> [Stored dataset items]
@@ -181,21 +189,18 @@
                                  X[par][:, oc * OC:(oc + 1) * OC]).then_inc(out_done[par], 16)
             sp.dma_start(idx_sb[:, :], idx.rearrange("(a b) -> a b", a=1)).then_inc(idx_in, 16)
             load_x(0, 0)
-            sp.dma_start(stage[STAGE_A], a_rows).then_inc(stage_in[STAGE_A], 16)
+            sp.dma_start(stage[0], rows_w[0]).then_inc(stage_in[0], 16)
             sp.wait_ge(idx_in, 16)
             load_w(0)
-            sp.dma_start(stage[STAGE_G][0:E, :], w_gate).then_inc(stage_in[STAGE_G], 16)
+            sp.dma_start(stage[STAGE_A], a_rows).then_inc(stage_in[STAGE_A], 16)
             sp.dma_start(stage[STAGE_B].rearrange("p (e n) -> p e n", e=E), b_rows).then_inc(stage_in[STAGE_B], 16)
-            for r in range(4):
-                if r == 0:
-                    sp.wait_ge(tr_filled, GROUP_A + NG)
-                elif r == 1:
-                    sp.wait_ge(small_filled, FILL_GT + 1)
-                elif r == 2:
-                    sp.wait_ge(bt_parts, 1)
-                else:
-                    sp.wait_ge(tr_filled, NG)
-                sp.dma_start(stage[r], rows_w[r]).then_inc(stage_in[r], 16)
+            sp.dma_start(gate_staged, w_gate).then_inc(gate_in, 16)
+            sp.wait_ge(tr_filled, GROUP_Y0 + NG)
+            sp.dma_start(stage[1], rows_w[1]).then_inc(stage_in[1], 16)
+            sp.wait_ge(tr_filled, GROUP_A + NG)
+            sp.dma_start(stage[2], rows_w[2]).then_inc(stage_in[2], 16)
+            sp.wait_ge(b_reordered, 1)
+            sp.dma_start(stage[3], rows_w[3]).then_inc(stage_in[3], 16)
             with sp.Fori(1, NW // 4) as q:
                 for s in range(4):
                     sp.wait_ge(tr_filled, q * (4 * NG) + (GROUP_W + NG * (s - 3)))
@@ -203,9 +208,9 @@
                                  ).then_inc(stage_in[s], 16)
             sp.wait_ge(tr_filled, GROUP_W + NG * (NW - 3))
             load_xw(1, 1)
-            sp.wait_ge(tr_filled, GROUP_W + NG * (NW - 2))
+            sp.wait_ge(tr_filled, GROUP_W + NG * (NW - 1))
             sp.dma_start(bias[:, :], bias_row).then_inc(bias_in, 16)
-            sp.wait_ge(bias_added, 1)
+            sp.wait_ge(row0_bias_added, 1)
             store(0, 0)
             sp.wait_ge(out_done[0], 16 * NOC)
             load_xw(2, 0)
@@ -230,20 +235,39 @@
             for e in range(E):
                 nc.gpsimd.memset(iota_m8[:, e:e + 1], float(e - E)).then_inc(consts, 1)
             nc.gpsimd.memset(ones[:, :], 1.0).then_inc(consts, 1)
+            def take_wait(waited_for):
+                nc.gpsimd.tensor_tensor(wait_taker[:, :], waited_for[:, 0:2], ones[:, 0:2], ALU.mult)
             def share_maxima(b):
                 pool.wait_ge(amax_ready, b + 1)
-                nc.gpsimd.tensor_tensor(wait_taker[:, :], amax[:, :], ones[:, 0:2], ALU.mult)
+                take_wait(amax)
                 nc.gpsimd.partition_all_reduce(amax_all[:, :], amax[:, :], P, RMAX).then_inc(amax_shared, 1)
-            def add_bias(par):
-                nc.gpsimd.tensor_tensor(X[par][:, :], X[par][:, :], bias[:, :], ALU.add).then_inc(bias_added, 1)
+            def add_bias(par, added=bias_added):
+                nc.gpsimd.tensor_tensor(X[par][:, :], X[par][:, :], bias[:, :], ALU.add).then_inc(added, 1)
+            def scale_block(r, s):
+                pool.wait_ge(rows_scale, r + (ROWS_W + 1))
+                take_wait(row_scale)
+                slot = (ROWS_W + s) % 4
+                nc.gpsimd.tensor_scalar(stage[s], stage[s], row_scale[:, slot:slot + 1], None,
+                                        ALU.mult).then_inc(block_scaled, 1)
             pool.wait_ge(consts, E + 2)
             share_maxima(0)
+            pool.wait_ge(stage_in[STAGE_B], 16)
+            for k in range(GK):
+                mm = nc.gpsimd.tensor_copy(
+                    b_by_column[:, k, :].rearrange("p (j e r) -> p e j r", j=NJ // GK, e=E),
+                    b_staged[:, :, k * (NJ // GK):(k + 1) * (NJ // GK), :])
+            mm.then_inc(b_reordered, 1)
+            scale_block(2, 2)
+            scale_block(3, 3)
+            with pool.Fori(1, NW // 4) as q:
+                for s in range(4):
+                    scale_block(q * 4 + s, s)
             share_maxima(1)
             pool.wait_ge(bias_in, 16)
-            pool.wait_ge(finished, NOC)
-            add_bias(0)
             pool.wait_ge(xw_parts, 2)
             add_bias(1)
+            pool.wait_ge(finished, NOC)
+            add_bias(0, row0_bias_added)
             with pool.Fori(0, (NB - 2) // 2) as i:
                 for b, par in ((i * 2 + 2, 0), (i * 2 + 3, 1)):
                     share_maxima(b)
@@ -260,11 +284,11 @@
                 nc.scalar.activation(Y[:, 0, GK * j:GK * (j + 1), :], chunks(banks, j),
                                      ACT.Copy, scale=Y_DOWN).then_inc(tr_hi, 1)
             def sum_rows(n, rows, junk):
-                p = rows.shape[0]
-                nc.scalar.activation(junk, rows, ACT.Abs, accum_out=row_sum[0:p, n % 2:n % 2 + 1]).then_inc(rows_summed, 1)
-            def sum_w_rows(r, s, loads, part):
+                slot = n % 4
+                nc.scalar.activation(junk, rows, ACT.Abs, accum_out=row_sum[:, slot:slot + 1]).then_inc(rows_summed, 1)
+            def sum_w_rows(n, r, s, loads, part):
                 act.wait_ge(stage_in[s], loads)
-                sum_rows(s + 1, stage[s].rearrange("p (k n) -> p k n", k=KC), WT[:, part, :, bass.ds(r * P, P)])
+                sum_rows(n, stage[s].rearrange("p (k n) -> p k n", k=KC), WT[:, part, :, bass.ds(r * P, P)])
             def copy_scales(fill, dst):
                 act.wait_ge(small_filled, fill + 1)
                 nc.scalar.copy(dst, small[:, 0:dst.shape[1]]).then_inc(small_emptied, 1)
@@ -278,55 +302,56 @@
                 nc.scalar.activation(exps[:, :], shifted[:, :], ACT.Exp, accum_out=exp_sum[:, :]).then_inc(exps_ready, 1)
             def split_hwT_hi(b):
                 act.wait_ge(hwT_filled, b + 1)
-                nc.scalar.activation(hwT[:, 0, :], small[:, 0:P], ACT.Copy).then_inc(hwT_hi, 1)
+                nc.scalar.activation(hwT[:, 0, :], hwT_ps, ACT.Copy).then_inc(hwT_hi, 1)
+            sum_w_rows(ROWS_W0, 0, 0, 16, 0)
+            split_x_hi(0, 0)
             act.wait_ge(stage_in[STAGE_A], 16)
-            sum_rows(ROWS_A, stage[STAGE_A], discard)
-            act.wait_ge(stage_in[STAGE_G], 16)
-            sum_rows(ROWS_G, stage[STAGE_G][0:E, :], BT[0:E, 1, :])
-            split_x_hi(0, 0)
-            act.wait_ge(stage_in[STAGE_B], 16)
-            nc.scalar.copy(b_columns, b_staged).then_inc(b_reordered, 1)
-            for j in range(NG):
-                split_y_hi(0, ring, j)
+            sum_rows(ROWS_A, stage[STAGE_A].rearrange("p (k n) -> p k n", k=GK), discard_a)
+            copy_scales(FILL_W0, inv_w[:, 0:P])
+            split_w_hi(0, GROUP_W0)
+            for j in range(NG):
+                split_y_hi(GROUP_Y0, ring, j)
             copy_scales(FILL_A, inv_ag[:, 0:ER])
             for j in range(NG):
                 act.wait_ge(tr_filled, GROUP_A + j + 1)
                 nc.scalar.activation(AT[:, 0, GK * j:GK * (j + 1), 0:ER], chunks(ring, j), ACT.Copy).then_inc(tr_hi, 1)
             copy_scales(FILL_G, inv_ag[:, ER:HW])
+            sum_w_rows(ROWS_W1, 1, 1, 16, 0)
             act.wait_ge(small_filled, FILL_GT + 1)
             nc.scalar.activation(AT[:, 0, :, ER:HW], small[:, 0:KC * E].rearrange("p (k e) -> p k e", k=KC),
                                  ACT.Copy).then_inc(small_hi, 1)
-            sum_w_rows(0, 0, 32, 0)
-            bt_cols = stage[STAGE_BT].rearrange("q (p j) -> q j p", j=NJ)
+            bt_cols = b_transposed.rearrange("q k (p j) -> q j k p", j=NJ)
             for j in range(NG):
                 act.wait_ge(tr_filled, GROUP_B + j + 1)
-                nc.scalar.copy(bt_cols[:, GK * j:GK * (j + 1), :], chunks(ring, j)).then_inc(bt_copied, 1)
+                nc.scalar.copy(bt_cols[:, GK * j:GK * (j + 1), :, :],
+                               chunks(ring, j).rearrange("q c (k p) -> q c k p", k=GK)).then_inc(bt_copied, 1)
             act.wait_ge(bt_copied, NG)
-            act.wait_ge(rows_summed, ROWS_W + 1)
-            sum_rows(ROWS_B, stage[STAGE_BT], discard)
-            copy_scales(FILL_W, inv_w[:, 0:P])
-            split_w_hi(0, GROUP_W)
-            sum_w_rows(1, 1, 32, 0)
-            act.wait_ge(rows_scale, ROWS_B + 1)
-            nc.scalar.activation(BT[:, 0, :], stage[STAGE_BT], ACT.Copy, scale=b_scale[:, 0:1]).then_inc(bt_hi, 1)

---

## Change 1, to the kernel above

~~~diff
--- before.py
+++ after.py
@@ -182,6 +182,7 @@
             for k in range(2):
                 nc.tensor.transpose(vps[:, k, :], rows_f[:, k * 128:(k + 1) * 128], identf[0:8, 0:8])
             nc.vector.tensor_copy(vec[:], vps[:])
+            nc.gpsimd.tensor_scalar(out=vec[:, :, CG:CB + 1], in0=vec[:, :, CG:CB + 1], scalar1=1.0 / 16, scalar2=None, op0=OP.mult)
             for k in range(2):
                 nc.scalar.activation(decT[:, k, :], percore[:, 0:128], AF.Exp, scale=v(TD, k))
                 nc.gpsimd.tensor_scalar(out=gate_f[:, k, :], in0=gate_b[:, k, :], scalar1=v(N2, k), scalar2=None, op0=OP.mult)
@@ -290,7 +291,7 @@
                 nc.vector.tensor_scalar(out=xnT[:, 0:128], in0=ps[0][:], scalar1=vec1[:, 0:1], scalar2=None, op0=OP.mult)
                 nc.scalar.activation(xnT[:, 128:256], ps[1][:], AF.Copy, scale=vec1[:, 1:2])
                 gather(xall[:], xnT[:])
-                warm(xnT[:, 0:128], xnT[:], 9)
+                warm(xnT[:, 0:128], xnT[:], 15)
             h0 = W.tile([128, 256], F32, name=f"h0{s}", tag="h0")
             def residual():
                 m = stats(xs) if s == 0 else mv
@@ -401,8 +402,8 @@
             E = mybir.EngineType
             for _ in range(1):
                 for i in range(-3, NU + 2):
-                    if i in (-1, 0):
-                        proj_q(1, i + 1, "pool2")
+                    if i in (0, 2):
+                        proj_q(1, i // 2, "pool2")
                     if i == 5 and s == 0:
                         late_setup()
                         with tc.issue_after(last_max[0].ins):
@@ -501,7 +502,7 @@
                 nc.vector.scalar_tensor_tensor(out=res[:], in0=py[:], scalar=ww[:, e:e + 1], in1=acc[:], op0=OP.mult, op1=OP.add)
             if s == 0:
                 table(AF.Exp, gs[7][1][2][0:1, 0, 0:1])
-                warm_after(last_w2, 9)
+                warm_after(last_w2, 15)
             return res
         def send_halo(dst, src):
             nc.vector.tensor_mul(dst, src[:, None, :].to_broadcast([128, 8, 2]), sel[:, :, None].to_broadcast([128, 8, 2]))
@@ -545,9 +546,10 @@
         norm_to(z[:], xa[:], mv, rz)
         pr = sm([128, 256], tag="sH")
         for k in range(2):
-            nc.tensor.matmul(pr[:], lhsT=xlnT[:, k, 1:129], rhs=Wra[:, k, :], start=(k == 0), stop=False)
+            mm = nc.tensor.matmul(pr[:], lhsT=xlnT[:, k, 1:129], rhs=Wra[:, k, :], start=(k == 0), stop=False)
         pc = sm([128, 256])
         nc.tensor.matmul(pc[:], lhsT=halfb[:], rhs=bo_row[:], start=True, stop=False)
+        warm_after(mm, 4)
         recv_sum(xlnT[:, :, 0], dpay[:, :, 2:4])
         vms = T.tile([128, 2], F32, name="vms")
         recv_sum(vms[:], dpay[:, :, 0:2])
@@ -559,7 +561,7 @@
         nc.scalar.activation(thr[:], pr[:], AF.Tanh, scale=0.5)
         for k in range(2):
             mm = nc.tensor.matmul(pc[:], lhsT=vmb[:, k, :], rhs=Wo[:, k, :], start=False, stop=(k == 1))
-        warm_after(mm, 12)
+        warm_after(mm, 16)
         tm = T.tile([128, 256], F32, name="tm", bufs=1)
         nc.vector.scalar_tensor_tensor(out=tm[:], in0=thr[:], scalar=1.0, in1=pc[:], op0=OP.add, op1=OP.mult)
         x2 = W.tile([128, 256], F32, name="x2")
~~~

> [How to complete this task]
Quote the data above from the line containing "p = rows.shape[0]" to the line containing "slot = n % 4", inclusive, and stop.

> [Solution for this problem]
-                p = rows.shape[0]
-                nc.scalar.activation(junk, rows, ACT.Abs, accum_out=row_sum[0:p, n % 2:n % 2 + 1]).then_inc(rows_summed, 1)
-            def sum_w_rows(r, s, loads, part):
+                slot = n % 4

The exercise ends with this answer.